The UCHealth University of Colorado Cancer Center – Anschutz Medical Campus is part of the latest clinical trial testing a new and promising line of attack against lethal blood cancers.

The trial, sponsored by Seattle-based Juno Therapeutics, targets patients with diffuse large B cell lymphoma, an aggressive variety of the blood cancers classified as non-Hodgkin lymphomas. The disease causes the body’s B cells – a type of lymphocyte, or white blood cell, that normally act as infection-fighting soldiers in the body’s immune system – to grow exponentially. The rogue cells travel to other parts of the body through the lymphatic system, where they collect and form malignant tumors.

Diffuse large B cell lymphoma, or DLBCL, is one of the most common forms of aggressive non-Hodgkin lymphomas, with some 72,000 cases diagnosed each year, said Manali Kamdar, MD, clinical director of Lymphoma Services for the Cancer Center. Patients with newly diagnosed DLBCL usually receive a combination of chemotherapy drugs to wipe out the cancer, Kamdar said, and nearly two-thirds of them are cured.

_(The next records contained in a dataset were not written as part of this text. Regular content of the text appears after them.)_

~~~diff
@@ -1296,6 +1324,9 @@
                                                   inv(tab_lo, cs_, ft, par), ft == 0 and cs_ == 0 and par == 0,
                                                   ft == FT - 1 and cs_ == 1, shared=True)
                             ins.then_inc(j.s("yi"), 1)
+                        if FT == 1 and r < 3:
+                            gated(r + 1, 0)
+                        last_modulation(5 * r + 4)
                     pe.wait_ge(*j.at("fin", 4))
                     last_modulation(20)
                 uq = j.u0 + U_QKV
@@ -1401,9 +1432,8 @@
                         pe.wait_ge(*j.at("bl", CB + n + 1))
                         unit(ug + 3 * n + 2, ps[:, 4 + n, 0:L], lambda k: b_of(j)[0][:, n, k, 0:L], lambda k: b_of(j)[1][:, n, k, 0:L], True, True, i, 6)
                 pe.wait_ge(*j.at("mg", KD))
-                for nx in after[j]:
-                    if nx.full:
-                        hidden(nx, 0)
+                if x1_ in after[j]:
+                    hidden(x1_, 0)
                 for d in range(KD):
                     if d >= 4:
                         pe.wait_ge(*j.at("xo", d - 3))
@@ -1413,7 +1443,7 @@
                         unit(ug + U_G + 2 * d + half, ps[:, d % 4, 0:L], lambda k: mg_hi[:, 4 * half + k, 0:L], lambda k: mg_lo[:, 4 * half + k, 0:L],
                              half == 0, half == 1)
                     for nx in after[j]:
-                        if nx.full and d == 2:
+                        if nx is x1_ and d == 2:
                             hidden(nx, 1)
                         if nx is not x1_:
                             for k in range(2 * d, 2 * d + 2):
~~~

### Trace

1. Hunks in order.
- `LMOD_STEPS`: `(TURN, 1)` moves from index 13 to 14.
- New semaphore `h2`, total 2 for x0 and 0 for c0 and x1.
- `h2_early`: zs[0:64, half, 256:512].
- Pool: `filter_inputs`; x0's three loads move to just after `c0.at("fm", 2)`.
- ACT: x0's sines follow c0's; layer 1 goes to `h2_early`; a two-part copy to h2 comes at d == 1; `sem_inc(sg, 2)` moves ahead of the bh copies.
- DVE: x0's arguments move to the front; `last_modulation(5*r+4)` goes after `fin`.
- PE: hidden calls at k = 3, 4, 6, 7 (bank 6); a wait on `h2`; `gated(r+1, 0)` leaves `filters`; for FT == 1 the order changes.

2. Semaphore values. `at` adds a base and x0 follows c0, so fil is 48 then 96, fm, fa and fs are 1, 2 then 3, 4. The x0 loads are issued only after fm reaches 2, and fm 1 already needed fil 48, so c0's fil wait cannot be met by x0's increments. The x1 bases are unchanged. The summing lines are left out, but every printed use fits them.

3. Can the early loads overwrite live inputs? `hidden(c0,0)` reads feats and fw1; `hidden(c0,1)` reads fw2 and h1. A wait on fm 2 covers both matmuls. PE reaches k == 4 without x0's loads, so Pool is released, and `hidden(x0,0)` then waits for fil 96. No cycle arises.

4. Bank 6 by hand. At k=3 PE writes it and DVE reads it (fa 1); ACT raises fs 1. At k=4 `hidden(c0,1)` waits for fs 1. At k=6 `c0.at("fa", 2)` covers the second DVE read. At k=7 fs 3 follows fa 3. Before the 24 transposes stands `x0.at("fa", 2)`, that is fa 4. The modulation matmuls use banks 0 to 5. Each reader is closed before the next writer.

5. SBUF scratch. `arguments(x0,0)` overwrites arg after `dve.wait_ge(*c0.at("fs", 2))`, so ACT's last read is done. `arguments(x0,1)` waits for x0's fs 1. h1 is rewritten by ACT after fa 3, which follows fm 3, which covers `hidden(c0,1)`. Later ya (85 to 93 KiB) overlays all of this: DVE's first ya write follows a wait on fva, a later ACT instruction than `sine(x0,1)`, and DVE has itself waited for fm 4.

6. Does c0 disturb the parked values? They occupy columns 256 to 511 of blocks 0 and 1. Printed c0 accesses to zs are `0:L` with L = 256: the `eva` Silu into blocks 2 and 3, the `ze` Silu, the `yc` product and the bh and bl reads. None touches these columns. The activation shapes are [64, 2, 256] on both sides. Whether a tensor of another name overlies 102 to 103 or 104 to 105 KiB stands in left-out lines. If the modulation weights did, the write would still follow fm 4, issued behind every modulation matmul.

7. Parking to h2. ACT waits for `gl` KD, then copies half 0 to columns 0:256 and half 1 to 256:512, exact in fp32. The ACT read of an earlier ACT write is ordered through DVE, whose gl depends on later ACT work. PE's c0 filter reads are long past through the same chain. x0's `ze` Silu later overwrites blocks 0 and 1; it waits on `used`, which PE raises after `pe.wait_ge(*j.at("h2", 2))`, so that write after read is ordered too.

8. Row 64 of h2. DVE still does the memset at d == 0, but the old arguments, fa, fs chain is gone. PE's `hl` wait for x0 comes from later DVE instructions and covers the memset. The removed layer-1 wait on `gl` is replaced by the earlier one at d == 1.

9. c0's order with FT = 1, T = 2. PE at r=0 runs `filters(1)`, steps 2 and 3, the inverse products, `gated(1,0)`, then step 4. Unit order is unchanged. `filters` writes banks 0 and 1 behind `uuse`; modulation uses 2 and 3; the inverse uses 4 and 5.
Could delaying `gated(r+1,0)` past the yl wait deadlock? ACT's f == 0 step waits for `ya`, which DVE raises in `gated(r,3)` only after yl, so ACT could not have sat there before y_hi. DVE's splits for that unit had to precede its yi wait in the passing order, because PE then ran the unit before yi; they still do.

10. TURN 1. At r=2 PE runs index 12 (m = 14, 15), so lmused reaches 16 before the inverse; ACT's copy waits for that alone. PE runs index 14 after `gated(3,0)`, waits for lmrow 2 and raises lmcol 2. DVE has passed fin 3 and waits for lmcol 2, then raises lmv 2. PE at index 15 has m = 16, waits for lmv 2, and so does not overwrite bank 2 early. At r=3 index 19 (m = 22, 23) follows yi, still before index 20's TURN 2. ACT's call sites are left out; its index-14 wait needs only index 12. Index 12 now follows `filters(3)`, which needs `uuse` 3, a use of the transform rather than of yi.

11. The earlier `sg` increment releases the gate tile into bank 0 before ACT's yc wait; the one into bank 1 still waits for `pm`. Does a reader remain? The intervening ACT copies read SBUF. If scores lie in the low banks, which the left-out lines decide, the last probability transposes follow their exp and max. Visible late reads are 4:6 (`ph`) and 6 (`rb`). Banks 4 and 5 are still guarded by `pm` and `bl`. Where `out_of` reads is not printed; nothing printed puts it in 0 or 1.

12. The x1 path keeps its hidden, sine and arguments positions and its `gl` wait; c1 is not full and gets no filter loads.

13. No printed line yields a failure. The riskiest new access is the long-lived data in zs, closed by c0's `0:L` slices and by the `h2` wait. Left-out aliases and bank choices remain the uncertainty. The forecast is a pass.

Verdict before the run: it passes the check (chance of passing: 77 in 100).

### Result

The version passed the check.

However, 30 to 40 percent either do not respond to initial therapy or relapse shortly thereafter. The standard of care for these patients is more intense chemotherapy, Kamdar said, followed by a transplant of the patient’s own blood-forming stem cells.

“Unfortunately, very few patients respond to salvage chemotherapy and even fewer are able to proceed to stem cell transplant,” Kamdar said. “These patients uniformly have shown to have a dismal prognosis.”

The toughest cases

It is these patients – specifically those who have tried at least two lines of treatment unsuccessfully – who are the focus of the Juno trial. It’s part of a fast-growing effort to develop therapies that re-engineer the body’s own cells to seek and destroy cancer cells.

The approach, broadly called CAR (chimeric antigen receptor) T cell therapy, aims to target cancer cells precisely rather than bludgeon them, along with healthy cells, as chemotherapy does. The target in the Juno trial is a protein expressed by DLBCL cells known as CD19. To develop an attack, clinicians first use apheresis to separate T cells, which recognize and fight viruses in the body, from the patient’s blood. They send the T cells to Juno facilities, where they are injected with a virus that genetically reprograms them to recognize the CD19 protein using specially developed receptors: CARs.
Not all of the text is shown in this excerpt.